THE GREAT ELECTION 2016

jeb has some really annoying body language. have you noticed how he tosses his head like a skank at the officers' club? the vets in south carolina may find this arousing remembering their war experiences. these moves should win a lot of votes in south carolina. really - actually i can't remember #2 or #3 but they were irritating also.

he's tall which is a plus. the problem is his blood can't be pumped as high as his sorta' brain.

on the plus side the blue dyed grey haired ladies in south beach like him. hand holding rich people is a really good political characteristic for raising money and he's a nice boy.

his beloved bro.
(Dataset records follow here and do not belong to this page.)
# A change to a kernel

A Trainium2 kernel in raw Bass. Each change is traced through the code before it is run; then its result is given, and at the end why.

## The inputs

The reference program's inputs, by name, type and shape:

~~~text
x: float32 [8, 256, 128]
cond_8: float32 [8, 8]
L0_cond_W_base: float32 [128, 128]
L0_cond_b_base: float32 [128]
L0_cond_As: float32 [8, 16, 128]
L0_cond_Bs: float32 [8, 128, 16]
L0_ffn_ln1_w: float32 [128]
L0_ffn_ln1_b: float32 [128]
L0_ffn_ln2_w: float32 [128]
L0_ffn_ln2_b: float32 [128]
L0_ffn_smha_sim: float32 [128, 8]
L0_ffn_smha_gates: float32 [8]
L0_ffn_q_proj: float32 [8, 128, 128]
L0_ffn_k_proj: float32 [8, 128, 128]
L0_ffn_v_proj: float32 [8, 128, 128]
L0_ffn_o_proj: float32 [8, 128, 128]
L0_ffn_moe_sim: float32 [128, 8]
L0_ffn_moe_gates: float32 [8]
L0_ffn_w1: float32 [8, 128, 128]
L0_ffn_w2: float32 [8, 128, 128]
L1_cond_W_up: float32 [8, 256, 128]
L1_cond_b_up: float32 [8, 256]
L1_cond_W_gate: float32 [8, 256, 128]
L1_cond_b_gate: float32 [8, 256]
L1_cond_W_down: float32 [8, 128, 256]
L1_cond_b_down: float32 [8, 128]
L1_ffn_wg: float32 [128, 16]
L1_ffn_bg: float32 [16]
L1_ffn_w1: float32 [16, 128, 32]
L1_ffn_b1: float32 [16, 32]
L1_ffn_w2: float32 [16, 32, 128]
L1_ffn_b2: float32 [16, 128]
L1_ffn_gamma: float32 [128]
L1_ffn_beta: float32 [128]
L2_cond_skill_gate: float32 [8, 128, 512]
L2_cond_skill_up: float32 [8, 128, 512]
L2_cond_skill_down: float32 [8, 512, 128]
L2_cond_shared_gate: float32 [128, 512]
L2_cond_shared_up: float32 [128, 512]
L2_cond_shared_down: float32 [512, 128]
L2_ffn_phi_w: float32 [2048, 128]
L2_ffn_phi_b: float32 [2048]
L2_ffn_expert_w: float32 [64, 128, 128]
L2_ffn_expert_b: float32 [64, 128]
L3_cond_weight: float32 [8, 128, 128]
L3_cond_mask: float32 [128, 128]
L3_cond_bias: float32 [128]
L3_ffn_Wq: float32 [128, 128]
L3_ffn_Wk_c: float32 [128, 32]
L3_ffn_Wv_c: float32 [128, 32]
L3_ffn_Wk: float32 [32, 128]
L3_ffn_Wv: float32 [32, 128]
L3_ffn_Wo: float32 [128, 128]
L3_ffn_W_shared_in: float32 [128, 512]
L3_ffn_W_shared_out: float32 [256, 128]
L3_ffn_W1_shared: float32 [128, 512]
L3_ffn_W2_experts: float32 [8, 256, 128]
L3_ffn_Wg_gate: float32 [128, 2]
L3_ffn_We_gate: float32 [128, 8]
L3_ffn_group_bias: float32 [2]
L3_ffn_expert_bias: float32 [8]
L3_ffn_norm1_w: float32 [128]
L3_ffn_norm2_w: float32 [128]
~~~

W is campaigning with him. i'm sure south carolina vets' children will gladly give up everything to protect him and the bush family and friends.

on the demo. side we have, bonnie and clyde barrow clinton, waiting in the wings.

like bob dole i may sleep late on election day.

Thursday, February 4, 2016

RETRO DON'S POST -HEALTHCARE

ASSORTED OBSERVATIONS

1. there are absolutely no life altering events: if you are a bastard going into an experience, you will come out a bastard at the end of the experience. perhaps for some wishful thinking if you think that in dickens' christmas carol, scrooge has changed after his dream experiences you are very (har, har, har) sadly mistaken. from what i saw people become even more self centered and selfish than they were before.

2. a person next door to me at the hospital died. every day an orderly took out a pail of stuff from that room. i worried about what it contained reminding me of, snowdon's secret in catch 22. after a few days the person died. some relatives and friends took it badly -lots of heart rending sobbing, crying, and grief. they had a brief service at the person's bedside. the room was cleaned and the next ill person was moved in. the world goes on.

3. at a rehab facility: a person and his relatives who make the most noise and demand the best service can get the best attention and perks. there's nothing better than having a feeling of entitlement. a patients' visitors seemed to think nothing of helping themselves to some of my (trivial) stuff like bottled water when i wasn't around. trivial but very annoying. the patient obviously pained one night told the staff they'll be fired in the morning. most of the staff present liked the idea. the next day the event appeared to be totally forgotten.

4. i salute most of the brave healthcare workers who put up with all the crap that many sick and helpless people can deliver. if the patients weren't so pathetic there would be a bounty on their heads.

5. feeling really terrible i asked the doctor to just have a gun loaded and put one shot in the right spot on my head. he replied that that treatment was not on his list of possible treatmens so he could not comply with my request. its interesting that we shoot horses and put cats and dogs away but people must suffer outrageous demeaning and painful procedures, "we saved your remaining meaningless and useless life at incredible cost".

ANOTHER EVENTFUL HOSPITAL STAY

crumpled up in a ball of pain and illness i entered the hospital as best i could. the first words you hear tell you they'll be right with you and you should have a seat. sitting there for an eternity of suffering someone calls your name. the processing interrogation gives you hope that help will be on the way. soon you wil hear the bugle of the cavalry riding in to save you..... toot,toot,toot.........

eventually you wind up in a bed in a gown with your butt end visible to all. not too bad considering that i was present when a theatre group in the dc area mooned the audience (so clever and talented). i never want to see another show by that stupid group again. i guess that was art. my butt is not art.

somehow i know not how i got through that day but the next day i was on oxycodone, rush limbaugh's favorite med, all day.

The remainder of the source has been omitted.